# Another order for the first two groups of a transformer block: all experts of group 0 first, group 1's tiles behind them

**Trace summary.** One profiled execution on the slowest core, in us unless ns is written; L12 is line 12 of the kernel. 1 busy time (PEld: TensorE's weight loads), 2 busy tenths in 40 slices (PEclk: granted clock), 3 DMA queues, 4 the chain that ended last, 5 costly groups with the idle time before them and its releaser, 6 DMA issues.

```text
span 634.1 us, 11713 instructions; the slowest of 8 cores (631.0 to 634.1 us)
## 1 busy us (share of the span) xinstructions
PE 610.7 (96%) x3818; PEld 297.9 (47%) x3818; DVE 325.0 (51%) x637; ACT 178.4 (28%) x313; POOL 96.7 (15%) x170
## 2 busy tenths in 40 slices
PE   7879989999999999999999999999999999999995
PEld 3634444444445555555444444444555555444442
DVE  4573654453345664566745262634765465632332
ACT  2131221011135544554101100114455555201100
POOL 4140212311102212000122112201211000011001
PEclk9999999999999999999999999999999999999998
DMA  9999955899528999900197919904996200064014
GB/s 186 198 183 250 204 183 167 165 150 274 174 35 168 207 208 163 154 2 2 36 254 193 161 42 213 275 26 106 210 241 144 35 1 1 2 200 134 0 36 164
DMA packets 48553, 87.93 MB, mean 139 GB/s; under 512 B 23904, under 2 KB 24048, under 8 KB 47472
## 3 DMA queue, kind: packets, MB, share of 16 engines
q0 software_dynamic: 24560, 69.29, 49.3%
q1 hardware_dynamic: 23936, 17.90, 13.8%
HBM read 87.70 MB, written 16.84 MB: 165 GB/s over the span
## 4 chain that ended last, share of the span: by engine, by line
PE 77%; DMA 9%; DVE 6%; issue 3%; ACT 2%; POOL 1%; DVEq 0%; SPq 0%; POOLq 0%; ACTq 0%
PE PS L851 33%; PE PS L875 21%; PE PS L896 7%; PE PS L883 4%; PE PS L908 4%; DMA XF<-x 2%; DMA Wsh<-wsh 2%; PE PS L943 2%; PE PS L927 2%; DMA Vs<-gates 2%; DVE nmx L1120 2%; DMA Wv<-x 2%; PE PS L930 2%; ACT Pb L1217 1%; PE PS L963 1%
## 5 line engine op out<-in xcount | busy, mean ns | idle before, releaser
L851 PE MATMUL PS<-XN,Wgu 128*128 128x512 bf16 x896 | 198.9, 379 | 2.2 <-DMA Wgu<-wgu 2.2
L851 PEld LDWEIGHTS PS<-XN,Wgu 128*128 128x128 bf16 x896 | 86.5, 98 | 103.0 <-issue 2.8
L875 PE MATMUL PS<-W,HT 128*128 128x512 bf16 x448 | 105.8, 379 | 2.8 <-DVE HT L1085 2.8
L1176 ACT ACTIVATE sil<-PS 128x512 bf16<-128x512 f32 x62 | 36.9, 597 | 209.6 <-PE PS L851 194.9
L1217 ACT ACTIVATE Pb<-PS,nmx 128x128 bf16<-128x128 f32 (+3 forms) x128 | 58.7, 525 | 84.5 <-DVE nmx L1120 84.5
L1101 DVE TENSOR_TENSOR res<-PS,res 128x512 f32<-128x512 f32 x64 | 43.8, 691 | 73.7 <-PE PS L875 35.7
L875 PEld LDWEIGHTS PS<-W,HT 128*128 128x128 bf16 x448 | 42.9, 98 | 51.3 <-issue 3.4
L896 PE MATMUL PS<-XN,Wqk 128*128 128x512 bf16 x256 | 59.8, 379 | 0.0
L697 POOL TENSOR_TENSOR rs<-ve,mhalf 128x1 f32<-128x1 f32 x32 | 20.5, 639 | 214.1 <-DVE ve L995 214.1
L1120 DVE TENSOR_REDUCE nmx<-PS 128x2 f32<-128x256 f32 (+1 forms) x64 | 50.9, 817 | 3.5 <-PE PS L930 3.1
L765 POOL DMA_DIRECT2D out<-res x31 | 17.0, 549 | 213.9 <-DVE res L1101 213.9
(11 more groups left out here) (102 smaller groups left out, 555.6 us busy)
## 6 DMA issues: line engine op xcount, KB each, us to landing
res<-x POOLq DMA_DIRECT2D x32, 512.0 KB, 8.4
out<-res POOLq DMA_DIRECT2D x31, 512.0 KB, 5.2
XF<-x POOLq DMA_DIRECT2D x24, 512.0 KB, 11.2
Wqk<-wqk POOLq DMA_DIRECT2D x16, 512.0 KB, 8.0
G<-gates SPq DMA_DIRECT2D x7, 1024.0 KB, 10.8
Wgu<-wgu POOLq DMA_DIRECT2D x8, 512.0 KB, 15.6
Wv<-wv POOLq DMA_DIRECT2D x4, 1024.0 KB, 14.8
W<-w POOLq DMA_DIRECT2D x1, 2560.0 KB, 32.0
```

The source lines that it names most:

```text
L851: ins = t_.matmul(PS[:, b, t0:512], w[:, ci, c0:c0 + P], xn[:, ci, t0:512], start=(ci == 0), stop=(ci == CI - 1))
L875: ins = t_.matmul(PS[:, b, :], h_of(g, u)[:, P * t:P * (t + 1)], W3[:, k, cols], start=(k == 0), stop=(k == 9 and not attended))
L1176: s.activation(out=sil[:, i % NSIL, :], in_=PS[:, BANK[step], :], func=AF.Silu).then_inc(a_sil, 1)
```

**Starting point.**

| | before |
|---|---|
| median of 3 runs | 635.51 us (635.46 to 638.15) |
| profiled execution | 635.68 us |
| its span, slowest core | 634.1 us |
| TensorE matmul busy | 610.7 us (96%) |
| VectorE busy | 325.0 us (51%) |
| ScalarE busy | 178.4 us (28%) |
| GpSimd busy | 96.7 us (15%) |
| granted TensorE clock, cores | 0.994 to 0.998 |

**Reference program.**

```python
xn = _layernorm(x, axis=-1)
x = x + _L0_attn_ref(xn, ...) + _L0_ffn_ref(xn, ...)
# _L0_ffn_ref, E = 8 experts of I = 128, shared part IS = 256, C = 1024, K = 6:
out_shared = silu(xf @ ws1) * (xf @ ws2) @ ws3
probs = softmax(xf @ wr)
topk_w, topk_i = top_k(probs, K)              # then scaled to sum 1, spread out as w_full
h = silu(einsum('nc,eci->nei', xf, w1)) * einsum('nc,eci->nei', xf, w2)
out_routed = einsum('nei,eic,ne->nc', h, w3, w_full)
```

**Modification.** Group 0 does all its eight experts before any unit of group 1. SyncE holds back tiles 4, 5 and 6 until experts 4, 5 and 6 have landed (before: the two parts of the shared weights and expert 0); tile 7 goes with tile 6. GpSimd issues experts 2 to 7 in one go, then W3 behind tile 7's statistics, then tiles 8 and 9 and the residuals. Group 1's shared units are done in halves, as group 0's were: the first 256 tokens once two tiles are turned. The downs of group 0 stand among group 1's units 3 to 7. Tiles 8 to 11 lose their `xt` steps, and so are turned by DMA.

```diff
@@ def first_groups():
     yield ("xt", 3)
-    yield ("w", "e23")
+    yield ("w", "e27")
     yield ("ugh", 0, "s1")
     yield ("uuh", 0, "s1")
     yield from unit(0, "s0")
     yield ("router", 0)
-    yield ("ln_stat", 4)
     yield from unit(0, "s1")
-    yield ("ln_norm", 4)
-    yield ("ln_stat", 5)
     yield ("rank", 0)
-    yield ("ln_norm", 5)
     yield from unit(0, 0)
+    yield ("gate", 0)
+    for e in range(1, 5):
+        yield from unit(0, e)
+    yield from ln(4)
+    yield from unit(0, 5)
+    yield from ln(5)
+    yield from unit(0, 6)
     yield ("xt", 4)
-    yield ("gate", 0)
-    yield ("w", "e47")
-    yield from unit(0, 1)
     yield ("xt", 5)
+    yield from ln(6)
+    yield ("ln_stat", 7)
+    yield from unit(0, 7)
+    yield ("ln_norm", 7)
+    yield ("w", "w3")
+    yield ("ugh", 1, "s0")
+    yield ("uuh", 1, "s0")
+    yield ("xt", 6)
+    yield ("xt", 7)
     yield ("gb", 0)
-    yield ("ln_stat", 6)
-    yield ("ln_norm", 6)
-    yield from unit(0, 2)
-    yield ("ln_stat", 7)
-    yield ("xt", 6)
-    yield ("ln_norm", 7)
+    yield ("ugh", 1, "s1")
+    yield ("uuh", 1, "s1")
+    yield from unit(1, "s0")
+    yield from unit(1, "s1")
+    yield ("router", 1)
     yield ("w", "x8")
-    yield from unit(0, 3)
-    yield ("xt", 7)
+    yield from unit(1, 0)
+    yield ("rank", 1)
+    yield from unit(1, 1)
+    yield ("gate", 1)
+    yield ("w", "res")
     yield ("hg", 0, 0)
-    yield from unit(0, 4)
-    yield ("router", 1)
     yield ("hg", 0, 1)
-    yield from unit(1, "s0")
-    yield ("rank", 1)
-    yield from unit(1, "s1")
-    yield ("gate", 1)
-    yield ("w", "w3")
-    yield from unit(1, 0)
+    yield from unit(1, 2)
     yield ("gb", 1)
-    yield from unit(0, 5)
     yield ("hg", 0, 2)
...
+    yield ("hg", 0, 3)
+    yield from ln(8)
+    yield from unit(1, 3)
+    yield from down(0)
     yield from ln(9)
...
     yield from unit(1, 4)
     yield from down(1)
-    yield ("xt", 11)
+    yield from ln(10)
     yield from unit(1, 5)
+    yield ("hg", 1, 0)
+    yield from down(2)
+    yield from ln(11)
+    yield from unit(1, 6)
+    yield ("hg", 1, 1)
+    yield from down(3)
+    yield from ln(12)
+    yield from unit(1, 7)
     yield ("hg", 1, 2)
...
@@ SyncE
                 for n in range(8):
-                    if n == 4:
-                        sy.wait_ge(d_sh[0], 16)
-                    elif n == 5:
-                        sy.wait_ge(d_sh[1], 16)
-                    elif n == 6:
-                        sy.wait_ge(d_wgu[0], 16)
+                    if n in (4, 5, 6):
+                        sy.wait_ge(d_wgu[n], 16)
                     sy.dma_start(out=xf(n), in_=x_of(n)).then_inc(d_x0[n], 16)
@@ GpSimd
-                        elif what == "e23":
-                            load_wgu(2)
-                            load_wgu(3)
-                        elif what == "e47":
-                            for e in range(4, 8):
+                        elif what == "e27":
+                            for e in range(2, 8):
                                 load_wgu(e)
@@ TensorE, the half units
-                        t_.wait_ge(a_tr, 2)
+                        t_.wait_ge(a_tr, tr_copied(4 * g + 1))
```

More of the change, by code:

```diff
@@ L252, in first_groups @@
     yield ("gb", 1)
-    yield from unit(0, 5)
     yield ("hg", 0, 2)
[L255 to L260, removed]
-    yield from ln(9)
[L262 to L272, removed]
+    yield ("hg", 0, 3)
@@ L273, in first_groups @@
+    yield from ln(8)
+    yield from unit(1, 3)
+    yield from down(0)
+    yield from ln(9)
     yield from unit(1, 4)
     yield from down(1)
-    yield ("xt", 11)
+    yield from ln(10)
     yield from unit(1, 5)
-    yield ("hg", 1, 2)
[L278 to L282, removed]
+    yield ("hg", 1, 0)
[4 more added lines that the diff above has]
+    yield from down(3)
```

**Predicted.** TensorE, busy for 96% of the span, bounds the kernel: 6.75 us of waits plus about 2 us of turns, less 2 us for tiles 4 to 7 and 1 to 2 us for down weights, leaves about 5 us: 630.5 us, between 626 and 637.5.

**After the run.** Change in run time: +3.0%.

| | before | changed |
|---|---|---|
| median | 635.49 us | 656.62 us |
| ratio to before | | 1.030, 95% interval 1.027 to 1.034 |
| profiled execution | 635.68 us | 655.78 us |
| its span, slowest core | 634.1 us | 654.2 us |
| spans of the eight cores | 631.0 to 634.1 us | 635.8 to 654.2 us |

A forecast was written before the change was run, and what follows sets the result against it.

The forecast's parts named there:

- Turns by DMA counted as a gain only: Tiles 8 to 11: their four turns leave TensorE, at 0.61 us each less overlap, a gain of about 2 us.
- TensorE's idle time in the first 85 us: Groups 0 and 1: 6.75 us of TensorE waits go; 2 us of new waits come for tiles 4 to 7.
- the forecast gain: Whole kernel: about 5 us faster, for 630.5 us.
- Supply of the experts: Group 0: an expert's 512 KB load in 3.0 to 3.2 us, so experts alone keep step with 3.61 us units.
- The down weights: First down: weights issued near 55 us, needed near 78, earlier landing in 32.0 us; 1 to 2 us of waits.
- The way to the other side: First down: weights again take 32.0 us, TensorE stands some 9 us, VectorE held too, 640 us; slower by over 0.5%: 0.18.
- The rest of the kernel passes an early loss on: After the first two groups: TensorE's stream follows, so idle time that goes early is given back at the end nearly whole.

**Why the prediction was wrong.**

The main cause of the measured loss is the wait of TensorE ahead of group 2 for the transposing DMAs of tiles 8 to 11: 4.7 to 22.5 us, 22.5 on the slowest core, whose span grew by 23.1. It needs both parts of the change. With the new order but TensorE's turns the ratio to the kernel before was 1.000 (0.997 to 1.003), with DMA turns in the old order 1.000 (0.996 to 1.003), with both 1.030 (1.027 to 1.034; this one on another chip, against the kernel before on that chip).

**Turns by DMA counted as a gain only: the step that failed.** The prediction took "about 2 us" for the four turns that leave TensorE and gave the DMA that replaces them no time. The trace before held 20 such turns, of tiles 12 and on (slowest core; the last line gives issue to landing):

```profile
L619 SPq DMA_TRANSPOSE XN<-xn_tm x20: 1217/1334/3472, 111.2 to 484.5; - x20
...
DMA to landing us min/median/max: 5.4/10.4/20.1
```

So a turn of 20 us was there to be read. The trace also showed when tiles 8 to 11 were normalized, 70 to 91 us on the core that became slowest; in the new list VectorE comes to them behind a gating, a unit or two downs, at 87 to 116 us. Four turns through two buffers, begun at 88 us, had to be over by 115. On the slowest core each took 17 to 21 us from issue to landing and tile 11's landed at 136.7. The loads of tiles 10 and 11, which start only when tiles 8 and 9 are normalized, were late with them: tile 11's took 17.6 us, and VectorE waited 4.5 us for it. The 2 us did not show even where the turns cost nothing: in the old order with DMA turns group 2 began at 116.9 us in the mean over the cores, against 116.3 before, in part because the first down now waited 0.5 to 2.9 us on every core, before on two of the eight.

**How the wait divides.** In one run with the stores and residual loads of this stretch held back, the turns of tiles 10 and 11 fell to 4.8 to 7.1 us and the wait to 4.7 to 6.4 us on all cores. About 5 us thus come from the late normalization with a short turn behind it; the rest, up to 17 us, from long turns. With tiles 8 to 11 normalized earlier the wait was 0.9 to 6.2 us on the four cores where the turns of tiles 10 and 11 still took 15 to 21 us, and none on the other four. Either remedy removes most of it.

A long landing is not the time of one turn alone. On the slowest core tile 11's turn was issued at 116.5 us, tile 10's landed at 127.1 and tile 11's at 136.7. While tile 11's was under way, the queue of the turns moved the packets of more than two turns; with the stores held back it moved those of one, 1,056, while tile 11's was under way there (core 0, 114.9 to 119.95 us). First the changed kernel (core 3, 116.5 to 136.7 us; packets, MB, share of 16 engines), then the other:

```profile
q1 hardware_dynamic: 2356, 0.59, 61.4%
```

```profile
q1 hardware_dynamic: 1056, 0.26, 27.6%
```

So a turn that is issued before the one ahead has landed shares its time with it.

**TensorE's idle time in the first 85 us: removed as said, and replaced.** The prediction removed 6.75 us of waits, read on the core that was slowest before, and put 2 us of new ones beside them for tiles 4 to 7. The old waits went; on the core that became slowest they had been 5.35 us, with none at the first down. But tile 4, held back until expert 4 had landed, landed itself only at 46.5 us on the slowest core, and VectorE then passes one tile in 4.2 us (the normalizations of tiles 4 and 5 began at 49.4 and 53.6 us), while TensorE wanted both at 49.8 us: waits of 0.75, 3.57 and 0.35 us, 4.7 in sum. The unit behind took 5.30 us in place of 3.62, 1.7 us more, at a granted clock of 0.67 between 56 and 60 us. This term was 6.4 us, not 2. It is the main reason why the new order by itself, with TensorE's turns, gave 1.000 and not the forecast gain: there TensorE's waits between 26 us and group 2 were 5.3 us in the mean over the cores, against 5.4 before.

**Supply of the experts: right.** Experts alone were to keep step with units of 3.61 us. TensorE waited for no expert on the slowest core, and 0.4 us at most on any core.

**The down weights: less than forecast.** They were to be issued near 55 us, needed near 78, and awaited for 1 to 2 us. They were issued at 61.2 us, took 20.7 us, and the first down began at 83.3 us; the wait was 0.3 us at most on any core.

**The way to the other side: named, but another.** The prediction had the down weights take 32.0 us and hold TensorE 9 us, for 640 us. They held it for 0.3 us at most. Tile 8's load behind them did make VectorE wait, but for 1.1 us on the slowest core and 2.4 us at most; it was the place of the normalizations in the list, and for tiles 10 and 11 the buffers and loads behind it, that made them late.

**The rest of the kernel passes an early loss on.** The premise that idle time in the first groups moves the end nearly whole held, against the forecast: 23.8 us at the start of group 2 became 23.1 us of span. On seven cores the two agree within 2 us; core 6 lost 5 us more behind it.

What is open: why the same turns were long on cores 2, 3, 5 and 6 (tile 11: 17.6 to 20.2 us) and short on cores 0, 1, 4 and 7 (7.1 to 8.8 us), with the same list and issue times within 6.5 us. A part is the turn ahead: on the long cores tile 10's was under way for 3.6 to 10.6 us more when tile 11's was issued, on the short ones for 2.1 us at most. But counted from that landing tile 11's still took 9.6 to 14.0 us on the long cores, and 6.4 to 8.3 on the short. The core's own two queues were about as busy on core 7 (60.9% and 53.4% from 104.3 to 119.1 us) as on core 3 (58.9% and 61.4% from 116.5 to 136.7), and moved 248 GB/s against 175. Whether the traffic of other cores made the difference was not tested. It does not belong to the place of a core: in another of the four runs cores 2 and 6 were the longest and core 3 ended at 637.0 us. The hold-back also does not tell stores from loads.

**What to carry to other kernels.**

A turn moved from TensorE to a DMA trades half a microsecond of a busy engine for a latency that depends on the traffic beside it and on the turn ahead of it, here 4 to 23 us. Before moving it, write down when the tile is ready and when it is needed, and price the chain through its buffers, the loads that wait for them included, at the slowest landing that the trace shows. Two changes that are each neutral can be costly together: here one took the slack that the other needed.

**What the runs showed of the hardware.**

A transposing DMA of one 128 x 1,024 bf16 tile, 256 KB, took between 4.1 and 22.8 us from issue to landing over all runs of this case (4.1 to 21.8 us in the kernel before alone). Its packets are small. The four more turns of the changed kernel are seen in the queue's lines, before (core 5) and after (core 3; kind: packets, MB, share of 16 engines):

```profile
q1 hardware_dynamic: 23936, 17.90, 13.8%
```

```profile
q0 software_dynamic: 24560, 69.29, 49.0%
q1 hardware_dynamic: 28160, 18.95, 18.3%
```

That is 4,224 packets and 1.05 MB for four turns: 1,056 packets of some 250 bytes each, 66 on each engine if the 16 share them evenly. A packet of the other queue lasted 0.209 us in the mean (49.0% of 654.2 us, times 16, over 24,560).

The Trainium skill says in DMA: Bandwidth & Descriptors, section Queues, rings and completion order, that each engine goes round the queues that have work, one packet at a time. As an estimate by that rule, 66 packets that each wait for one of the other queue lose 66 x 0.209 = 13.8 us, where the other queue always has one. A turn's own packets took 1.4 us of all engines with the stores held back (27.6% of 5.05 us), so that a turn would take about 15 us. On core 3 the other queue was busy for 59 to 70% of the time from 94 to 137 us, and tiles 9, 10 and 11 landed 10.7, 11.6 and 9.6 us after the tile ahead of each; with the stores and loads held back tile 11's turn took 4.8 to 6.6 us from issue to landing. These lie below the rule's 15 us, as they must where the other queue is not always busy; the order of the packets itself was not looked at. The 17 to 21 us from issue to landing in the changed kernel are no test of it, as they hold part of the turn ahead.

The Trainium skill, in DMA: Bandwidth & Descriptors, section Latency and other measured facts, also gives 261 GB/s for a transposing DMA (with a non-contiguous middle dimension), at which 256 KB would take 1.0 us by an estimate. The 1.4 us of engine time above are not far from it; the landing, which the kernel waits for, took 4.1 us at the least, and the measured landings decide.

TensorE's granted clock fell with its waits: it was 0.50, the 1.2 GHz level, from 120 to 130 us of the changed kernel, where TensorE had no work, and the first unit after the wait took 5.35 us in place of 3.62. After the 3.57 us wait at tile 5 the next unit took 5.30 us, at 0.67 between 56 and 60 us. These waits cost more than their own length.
========================
**EXERCISE GOAL:**
Read through the entries and copy each line in which "median" appears.

**SOLUTION TO THIS PROBLEM:**
| median of 3 runs | 635.51 us (635.46 to 638.15) |
| median | 635.49 us | 656.62 us |
DMA to landing us min/median/max: 5.4/10.4/20.1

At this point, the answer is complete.